Thursday 2 October 2008

Saving the Family

What an extra busy week it was last week! On Monday evening we had our first full session ‘Under the Tree of Life’ , with its sub-title of ‘Family’, as we discussed the wonderful story of Ruth and Naomi and Boaz. We had learnt that the book of Ruth was one of the Festal Rolls read at each of the Jewish Festivals and that Ruth was read at the Feast of Pentecost.

As you know, the story begins with crop failure and Naomi and her husband and two sons becoming refuges in the land of Moab, where her husband died. Her two sons married Moabite women but both died before they had children. So the three landless, childless women decided to return to Naomi’s family in Bethlehem. On the way, Naomi advised her daughters-in-law to go back to their own homes and Orpah was persuaded to do so, but Ruth declared that she would stay with Naomi, saying ‘Your family will be my family.’ They returned at the beginning of the barley harvest and Ruth was able to support herself and Naomi by gleaning in the harvest fields of Boaz, a kinsman.

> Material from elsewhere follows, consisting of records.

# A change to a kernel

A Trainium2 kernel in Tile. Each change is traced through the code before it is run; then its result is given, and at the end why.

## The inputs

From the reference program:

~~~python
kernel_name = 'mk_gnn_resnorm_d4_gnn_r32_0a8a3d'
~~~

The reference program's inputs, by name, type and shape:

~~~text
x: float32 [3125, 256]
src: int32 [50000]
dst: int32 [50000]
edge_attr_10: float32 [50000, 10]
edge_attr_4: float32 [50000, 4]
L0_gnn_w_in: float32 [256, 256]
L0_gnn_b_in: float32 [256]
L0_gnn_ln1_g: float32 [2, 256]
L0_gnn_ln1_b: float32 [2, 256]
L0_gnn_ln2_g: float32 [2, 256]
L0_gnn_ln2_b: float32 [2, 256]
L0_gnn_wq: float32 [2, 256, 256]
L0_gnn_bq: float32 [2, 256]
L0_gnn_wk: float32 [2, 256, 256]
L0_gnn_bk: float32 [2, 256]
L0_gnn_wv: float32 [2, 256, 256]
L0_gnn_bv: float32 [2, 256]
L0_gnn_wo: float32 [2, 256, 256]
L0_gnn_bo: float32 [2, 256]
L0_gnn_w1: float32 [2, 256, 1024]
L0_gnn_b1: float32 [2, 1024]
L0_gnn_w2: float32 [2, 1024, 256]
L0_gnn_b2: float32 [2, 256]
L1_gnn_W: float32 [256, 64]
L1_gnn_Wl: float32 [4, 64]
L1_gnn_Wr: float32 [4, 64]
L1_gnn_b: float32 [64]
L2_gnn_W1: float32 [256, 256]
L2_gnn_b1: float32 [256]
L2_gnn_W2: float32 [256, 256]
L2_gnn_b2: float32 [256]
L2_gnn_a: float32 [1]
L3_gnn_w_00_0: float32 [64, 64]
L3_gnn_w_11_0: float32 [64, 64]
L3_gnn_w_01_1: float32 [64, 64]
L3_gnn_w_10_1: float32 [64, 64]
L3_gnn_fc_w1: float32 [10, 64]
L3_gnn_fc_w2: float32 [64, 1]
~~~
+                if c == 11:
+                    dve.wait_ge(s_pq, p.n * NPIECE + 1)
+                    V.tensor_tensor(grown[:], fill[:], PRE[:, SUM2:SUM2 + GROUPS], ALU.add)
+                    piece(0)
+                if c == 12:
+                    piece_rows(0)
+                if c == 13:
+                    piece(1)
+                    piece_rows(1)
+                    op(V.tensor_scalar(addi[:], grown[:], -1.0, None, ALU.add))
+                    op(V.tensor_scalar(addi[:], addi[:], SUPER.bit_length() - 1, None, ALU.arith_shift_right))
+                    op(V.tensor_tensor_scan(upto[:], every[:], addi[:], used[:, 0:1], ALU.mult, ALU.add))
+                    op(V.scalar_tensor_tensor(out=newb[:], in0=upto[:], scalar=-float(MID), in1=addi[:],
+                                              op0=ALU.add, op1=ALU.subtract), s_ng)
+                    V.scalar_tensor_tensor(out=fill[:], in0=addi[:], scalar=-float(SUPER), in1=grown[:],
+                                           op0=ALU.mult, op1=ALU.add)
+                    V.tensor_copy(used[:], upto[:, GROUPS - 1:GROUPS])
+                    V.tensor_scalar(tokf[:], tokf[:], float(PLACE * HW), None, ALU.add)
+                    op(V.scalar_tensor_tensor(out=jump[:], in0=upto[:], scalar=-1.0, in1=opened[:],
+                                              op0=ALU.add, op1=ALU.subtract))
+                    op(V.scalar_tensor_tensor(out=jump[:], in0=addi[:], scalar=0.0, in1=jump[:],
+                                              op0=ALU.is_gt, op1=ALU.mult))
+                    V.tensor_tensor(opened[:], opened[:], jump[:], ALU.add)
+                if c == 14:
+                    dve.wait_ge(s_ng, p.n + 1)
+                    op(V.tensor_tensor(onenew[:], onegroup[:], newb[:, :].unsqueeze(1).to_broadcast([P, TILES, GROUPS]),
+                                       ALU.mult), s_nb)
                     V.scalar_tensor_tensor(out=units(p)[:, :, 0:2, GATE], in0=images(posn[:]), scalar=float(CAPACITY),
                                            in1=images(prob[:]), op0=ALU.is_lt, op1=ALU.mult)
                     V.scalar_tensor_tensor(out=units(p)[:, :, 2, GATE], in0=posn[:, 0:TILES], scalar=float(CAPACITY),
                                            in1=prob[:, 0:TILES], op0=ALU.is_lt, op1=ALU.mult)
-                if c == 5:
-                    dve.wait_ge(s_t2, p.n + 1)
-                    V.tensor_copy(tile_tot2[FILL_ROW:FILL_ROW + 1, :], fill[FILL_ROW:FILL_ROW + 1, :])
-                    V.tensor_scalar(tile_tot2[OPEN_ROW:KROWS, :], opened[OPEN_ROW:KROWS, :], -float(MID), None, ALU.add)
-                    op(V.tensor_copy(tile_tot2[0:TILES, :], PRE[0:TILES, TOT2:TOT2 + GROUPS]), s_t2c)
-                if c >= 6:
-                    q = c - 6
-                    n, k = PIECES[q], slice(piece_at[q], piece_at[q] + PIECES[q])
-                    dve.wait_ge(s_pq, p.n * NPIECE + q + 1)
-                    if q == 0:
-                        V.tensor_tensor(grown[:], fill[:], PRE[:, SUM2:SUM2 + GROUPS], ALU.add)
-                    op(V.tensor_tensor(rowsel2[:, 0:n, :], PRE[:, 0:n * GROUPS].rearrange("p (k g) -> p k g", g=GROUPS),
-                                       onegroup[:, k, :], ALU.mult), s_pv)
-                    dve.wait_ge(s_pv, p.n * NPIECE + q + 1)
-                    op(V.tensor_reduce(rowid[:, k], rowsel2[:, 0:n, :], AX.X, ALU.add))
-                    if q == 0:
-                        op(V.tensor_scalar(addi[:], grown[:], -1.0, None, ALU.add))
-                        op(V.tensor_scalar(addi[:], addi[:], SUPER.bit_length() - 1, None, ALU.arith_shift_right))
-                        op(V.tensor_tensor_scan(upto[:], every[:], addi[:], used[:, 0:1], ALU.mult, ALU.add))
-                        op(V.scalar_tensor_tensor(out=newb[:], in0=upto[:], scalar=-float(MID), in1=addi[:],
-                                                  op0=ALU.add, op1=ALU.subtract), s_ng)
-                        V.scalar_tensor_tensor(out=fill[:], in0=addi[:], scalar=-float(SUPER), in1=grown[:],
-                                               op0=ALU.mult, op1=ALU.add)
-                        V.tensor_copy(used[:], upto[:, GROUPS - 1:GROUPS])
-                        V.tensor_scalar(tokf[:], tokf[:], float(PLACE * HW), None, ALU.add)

Since Boaz was a kinsman, Naomi encouraged Ruth to take advantage of the levirate marriage law, which meant that if a man died childless his brother should marry the widow and give her a child, so that the dead brother’s name would not die out.. But Boaz knew that there was another kinsman who was a closer relative of Naomi and he had to be consulted first. However, he was unwilling to marry Ruth because it would jeopardise his own family. So Ruth and Boaz were married and had a son, Obed, who became the grandfather of King David.

In studying the levirate law, we looked at the strange (to us) story of Tamar, who went beyond the boundaries of the levirate law in order to save the family (Genesis 38). Someone wondered how old the widow would have to be for the brother to marry his brother’s widow and, quick as a flash, someone else said, ‘As old as Olive’. (I am always getting cheek from that young man.) We also looked at times when we include others in our family.

Questions that we discussed were –
What priorities strengthen your family life?
What threatens relationships of lovingkindness in families?
How does your experience of faithful community strengthen or weaken your family’s cohesiveness? What determines the effort and/or sacrifice you are willing to make to maintain connections with extended family?
Identify some of the inconveniences that keep us from including the outsider in our family life? And
What actions and attitudes overcome barriers of inconvenience?

My own thoughts on these questions were that families are much more dispersed today, right across the world, which has made keeping the family in touch with each other much more difficult. However, e-mail has made a huge difference in maintaining contact, not only because of the speed of communication but also because i have found that the male members of the family will gladly send an e-mail whereas they never sent anything by ordinary mail!

For the rest of last week we were set the task of studying the whole of I Chronicles!